Dunque, ben venga questa determinazione comunale che si pone in un'ottica di responsabilizzazione di tutti, cittadini e non, affinché si inverta una tendenza ahimè sempre più diffusa (amplificata anche dal massiccio utilizzo dei social network) a 'sparare a zero', per giunta pubblicamente, senza che prima vi sia stata una ponderazione volta a comprendere e valutare le conseguenze delle proprie affermazioni.

L'unico aspetto che mi desta qualche perplessità, non solo come avvocato ma anche e soprattutto come cittadina, riguarda le modalità di conferimento dell’incarico al legale: infatti, al di là dell’ottima reputazione di cui lo studio assegnatario gode tra gli addetti ai lavori, lo stesso sembrerebbe essere stato scelto prescindendo dall'avvio di una procedura pubblica di gara (di cui sull'albo pretorio, salvo mio errore, non ho trovato traccia).

Inoltre mi auguro che i componenti degli Organi comunali sappiano saggiamente distinguere, da un lato, tra gli attacchi personali indirizzati ai singoli e le espressioni denigratorie nei confronti del Comune inteso come ente giuridico e, dall’altro, che la determinazione di procedere nelle opportune sedi giudiziarie (con conseguente distrazione di risorse pubbliche, per far fronte ad un incremento dei costi necessari alla difesa tecnica) venga assunta solo quando la gravità delle offese ricevute abbia effettivamente assunto connotati di tale gravità e lesività, da essere meritevoli di tutela penale".

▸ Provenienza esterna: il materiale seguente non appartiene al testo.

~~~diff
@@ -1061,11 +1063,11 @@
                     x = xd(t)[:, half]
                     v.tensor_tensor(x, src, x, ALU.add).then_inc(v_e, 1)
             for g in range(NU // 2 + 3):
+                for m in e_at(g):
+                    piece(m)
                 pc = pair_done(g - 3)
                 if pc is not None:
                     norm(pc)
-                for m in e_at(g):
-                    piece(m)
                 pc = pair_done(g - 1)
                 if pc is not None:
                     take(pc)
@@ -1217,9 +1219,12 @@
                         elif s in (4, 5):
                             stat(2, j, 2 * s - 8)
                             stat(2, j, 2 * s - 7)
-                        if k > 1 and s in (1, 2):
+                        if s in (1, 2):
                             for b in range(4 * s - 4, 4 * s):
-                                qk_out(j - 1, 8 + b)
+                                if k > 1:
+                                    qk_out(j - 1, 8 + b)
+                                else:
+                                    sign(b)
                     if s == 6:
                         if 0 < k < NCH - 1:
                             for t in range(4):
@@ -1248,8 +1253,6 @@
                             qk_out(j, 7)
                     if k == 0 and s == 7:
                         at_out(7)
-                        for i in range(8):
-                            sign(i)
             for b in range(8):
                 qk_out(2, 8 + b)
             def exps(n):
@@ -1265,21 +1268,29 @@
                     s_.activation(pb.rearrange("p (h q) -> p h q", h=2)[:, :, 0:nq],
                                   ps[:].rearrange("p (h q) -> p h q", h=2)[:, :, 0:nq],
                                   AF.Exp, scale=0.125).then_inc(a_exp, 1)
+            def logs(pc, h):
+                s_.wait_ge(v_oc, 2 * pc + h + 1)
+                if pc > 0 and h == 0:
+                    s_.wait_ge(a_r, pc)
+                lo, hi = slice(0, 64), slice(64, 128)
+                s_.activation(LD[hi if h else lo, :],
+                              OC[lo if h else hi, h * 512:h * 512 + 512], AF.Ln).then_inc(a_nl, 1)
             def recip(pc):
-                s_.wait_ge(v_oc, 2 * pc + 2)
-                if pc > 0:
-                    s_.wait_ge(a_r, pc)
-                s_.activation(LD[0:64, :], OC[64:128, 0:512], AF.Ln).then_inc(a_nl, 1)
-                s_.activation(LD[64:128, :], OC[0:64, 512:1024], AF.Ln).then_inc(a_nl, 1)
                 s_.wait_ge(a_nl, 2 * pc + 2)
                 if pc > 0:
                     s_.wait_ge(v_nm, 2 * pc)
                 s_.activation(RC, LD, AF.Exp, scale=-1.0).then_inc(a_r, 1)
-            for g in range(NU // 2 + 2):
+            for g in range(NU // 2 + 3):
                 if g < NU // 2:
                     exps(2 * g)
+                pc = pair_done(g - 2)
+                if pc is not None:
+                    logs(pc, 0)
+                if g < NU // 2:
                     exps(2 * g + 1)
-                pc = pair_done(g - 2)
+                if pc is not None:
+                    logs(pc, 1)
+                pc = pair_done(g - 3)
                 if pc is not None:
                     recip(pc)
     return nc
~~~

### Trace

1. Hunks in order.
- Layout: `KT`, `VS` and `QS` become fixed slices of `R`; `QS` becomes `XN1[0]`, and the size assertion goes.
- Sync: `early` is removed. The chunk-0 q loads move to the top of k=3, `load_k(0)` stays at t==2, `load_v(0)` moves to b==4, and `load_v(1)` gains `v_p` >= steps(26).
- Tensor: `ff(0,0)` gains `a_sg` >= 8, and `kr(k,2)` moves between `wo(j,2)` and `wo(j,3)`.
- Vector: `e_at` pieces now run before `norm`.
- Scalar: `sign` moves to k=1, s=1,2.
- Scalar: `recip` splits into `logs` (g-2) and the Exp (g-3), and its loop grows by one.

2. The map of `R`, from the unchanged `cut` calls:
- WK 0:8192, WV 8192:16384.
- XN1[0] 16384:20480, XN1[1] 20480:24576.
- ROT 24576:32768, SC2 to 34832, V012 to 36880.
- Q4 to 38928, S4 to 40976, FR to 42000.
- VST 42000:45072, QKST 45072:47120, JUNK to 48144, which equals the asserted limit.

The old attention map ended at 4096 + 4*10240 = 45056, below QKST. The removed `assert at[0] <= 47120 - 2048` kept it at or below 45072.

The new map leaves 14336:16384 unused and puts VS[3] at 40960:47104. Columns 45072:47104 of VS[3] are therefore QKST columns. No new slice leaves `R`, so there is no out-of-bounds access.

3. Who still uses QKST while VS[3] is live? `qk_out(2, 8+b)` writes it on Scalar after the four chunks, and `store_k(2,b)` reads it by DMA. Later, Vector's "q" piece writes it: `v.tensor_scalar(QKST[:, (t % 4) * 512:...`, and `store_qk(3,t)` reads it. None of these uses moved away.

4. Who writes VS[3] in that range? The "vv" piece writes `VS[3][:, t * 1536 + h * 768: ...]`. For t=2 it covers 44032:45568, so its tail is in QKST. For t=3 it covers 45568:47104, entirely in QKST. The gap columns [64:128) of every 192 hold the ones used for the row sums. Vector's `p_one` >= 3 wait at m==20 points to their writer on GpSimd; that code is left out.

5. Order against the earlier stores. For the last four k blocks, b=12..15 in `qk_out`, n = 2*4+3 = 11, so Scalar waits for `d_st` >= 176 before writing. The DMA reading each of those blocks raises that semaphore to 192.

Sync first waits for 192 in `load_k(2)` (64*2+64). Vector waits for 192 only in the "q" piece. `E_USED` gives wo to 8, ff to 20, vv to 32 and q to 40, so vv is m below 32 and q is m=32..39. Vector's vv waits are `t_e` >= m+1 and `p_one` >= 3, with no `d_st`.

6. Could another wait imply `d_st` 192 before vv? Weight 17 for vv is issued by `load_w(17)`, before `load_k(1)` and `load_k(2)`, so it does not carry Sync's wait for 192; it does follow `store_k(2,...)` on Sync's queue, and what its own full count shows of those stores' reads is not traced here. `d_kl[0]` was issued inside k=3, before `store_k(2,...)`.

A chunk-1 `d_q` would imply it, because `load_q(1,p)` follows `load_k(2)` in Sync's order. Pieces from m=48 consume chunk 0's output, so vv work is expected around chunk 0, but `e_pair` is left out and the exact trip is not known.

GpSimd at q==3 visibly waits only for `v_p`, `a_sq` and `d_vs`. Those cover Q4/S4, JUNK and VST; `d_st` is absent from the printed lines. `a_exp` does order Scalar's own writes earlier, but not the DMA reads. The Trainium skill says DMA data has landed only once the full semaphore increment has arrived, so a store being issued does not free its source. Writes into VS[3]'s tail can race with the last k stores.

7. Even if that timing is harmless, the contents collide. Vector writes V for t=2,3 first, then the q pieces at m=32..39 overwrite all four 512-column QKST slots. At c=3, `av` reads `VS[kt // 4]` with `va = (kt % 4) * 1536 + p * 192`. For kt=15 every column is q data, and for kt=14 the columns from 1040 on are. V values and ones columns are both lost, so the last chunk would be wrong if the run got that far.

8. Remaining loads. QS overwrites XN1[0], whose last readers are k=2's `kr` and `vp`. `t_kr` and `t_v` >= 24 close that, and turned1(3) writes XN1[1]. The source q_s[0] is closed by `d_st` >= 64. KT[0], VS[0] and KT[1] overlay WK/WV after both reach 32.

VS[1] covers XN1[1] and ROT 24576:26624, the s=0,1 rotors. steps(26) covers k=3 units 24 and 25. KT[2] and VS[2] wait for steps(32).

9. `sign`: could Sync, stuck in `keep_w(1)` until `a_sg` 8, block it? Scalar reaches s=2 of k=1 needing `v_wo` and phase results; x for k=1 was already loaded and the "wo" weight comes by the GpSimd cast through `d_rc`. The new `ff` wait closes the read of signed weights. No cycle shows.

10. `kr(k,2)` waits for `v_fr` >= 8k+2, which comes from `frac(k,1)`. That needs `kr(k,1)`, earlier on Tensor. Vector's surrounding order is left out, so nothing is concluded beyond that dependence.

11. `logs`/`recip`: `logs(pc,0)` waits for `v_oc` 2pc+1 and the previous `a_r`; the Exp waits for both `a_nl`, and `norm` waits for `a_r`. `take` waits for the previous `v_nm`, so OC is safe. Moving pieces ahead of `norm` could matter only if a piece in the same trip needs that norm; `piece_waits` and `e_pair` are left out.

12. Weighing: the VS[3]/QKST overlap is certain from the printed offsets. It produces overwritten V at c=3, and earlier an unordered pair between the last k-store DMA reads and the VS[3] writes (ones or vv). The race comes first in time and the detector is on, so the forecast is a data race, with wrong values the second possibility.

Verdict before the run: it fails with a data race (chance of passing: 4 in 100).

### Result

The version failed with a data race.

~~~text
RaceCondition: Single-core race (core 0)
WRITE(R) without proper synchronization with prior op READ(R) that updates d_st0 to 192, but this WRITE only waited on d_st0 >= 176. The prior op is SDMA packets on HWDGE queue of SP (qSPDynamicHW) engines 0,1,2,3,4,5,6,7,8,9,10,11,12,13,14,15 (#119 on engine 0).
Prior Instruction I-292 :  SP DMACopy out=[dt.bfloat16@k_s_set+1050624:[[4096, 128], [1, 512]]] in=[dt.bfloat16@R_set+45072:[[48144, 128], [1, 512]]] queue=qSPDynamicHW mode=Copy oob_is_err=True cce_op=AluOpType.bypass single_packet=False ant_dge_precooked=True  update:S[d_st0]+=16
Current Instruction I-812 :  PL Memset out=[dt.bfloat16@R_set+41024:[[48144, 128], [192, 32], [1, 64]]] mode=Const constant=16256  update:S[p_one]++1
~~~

Cesare Ercole esponenete di minoranza, fa il suo... e non è assolutamente d'accordo con la scelta di Riviezzi ed è già pronto con un'interpellanza.

"Io resto allibito per questa decisione presa. Posso capire che non sia giusto a livello di social che si insulti una persona o la si maltratti dal punto di vista morale, ma resto sempre del parere che non sia necessario difendersi con un legale. Non ci si deve proteggere con gli avvocati del Comune, facendoli pagare alla collettività. Mi sembra una decisione alquanto strana: non so da che punto sia partita sinceramente, non so che episodi di oltraggio possano esserci stati per portare il Sindaco a una scelta simile.

Magari nei prossimi consigli comunali il Sindaco, attraverso un’interpellanza, ci darà delle spiegazioni".